[Records contained in a dataset]

+++++

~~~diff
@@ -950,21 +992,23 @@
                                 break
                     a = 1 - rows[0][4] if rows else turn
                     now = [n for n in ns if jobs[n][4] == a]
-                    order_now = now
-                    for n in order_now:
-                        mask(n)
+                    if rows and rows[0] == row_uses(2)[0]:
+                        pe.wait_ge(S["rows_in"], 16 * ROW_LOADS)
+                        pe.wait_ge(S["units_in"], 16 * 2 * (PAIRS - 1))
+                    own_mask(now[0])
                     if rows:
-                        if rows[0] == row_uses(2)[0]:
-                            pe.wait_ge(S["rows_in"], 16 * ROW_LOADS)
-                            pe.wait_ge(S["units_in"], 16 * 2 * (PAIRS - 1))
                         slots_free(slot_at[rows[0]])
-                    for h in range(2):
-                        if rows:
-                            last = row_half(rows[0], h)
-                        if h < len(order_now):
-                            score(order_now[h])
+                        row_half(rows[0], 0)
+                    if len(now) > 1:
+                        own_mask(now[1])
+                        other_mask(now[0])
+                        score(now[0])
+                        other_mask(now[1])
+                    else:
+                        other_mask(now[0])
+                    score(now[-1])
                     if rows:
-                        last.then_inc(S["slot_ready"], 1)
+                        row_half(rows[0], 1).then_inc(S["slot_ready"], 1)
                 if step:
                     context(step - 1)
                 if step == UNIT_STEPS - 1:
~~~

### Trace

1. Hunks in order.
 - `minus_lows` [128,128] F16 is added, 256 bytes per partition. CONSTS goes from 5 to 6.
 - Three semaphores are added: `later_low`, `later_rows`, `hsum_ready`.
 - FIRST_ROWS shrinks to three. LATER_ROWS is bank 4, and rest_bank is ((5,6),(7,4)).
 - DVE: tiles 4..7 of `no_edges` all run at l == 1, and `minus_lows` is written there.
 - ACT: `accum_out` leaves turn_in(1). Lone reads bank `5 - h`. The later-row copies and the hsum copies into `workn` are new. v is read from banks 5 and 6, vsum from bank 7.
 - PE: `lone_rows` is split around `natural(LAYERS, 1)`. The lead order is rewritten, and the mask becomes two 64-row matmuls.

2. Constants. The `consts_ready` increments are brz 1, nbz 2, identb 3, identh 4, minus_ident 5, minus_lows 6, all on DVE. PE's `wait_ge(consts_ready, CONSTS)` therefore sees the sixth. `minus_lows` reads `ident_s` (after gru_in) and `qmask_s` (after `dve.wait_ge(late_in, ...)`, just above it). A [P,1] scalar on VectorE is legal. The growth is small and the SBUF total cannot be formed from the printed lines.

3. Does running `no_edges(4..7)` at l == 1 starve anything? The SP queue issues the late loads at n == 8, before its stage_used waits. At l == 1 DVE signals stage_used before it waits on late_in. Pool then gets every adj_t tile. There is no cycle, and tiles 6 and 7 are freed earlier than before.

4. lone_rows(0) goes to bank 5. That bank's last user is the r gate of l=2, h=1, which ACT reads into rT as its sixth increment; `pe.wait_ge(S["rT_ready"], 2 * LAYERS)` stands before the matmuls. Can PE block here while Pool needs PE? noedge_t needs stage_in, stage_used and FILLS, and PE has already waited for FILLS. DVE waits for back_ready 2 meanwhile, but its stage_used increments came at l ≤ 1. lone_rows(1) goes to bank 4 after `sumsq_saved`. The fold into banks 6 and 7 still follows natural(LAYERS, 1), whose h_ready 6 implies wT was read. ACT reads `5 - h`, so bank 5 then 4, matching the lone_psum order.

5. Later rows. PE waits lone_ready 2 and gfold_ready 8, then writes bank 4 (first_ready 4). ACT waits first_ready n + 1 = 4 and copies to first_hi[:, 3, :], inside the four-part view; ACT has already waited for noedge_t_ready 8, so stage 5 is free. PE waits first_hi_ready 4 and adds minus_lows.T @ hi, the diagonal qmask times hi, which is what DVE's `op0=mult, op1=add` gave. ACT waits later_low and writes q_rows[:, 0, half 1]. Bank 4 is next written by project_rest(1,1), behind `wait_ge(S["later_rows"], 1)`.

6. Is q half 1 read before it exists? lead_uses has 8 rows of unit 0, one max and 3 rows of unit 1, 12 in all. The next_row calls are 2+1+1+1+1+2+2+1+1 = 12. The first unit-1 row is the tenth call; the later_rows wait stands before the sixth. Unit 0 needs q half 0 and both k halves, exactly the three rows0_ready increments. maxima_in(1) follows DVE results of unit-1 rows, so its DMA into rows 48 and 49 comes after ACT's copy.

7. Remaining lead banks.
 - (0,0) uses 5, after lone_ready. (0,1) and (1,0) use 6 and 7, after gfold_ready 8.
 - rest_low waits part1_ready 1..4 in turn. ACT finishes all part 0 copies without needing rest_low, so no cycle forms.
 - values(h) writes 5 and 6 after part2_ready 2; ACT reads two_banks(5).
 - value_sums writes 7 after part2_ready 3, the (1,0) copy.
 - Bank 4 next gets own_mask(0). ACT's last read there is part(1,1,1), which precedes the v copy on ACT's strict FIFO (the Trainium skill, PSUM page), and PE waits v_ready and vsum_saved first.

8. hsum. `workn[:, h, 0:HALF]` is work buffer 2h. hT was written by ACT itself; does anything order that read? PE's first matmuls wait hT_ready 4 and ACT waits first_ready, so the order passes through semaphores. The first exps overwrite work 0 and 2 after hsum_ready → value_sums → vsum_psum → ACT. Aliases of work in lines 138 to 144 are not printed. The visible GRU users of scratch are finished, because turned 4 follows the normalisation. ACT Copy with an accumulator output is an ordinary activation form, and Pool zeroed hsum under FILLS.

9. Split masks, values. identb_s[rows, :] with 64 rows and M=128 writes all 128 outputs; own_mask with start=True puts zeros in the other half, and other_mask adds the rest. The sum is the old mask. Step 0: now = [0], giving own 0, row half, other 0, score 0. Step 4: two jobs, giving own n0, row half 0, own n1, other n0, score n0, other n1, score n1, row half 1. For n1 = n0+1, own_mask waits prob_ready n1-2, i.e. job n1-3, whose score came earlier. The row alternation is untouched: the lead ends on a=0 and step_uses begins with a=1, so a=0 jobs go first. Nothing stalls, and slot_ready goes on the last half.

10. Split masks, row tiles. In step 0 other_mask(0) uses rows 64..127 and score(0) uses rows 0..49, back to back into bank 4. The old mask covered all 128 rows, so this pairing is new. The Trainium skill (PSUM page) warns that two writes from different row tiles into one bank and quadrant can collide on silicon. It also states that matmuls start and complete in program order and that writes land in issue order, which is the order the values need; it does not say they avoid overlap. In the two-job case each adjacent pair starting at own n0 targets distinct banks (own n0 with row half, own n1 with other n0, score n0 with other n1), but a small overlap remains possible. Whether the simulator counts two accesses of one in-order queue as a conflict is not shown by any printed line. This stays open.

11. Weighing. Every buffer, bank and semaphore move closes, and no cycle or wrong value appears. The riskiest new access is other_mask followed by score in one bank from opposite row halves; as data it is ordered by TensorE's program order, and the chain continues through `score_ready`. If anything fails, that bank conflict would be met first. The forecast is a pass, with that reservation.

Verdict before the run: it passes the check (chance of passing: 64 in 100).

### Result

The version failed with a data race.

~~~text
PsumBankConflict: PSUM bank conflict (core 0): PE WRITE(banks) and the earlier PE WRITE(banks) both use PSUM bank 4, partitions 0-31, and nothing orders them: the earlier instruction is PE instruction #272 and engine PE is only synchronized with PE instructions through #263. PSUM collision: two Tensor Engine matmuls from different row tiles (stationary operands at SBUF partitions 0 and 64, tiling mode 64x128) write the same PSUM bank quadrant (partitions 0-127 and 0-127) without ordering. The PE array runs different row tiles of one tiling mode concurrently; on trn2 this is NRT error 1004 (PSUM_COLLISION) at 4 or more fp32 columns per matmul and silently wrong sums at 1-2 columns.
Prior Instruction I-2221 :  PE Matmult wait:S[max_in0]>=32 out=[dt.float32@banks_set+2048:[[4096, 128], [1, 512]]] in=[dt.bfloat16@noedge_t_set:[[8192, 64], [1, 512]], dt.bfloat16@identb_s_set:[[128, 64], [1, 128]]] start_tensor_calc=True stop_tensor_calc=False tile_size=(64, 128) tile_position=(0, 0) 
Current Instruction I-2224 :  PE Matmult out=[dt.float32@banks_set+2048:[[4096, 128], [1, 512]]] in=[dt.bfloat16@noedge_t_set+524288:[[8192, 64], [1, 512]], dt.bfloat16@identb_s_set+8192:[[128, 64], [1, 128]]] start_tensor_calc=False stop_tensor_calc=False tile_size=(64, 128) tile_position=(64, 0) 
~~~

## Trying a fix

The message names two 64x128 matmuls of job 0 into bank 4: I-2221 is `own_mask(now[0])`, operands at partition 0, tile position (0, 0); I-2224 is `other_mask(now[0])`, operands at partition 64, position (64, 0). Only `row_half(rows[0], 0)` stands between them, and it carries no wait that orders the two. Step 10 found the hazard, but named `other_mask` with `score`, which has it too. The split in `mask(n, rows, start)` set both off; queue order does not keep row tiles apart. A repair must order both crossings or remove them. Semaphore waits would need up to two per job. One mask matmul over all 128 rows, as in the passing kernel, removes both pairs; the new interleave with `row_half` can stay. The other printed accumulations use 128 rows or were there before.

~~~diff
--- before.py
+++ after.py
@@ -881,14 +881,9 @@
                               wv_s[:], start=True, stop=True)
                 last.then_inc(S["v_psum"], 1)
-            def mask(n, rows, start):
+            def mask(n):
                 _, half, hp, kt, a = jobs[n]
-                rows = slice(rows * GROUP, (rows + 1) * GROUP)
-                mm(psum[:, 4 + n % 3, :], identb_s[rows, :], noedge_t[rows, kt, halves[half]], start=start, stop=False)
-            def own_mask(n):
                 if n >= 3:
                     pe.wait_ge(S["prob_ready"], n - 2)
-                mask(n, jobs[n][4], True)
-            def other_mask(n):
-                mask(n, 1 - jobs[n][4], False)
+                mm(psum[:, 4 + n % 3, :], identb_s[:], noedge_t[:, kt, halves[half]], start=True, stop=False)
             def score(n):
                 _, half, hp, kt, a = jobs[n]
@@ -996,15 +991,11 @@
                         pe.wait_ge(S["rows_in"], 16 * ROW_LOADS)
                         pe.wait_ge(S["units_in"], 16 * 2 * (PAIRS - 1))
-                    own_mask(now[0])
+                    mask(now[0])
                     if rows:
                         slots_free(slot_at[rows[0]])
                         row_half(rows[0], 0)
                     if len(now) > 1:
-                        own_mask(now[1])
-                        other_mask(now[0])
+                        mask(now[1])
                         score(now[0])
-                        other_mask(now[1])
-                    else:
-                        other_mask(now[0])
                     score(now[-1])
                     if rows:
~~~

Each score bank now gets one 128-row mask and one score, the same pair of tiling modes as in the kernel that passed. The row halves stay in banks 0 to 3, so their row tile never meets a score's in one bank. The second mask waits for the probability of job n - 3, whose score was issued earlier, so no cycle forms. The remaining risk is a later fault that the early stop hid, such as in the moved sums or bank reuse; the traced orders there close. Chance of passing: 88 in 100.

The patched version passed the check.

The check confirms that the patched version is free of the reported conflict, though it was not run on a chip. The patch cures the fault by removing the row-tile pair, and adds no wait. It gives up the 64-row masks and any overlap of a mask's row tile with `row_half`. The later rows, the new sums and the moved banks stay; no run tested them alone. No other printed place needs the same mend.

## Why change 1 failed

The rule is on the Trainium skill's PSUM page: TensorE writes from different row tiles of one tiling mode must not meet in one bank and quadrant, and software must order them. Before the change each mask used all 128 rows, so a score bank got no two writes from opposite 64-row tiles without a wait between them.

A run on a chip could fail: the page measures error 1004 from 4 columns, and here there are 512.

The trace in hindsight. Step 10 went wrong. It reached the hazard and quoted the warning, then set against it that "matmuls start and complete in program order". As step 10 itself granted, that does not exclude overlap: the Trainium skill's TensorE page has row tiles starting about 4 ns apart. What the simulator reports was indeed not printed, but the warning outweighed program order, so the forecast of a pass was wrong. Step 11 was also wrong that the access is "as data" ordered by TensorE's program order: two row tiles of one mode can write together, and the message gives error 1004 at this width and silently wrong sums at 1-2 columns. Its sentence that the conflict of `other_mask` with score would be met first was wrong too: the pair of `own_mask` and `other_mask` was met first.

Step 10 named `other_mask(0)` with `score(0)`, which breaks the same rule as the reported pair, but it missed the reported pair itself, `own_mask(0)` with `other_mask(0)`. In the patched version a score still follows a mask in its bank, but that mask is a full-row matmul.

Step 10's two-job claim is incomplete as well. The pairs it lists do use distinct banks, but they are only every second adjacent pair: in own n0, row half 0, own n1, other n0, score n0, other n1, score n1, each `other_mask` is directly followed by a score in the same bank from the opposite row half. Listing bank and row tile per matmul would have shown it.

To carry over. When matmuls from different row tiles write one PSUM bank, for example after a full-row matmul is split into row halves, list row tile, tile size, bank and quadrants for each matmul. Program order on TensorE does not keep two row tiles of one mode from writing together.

+++++

#### TO DO
Take the records above and return, word for word, only the lines that fall from the line with "- FIRST_ROWS shrinks" to the line with "two 64-row matmuls.", both of them included.

#### RESPONSE AREA
 - FIRST_ROWS shrinks to three. LATER_ROWS is bank 4, and rest_bank is ((5,6),(7,4)).
 - DVE: tiles 4..7 of `no_edges` all run at l == 1, and `minus_lows` is written there.
 - ACT: `accum_out` leaves turn_in(1). Lone reads bank `5 - h`. The later-row copies and the hsum copies into `workn` are new. v is read from banks 5 and 6, vsum from bank 7.
 - PE: `lone_rows` is split around `natural(LAYERS, 1)`. The lead order is rewritten, and the mask becomes two 64-row matmuls.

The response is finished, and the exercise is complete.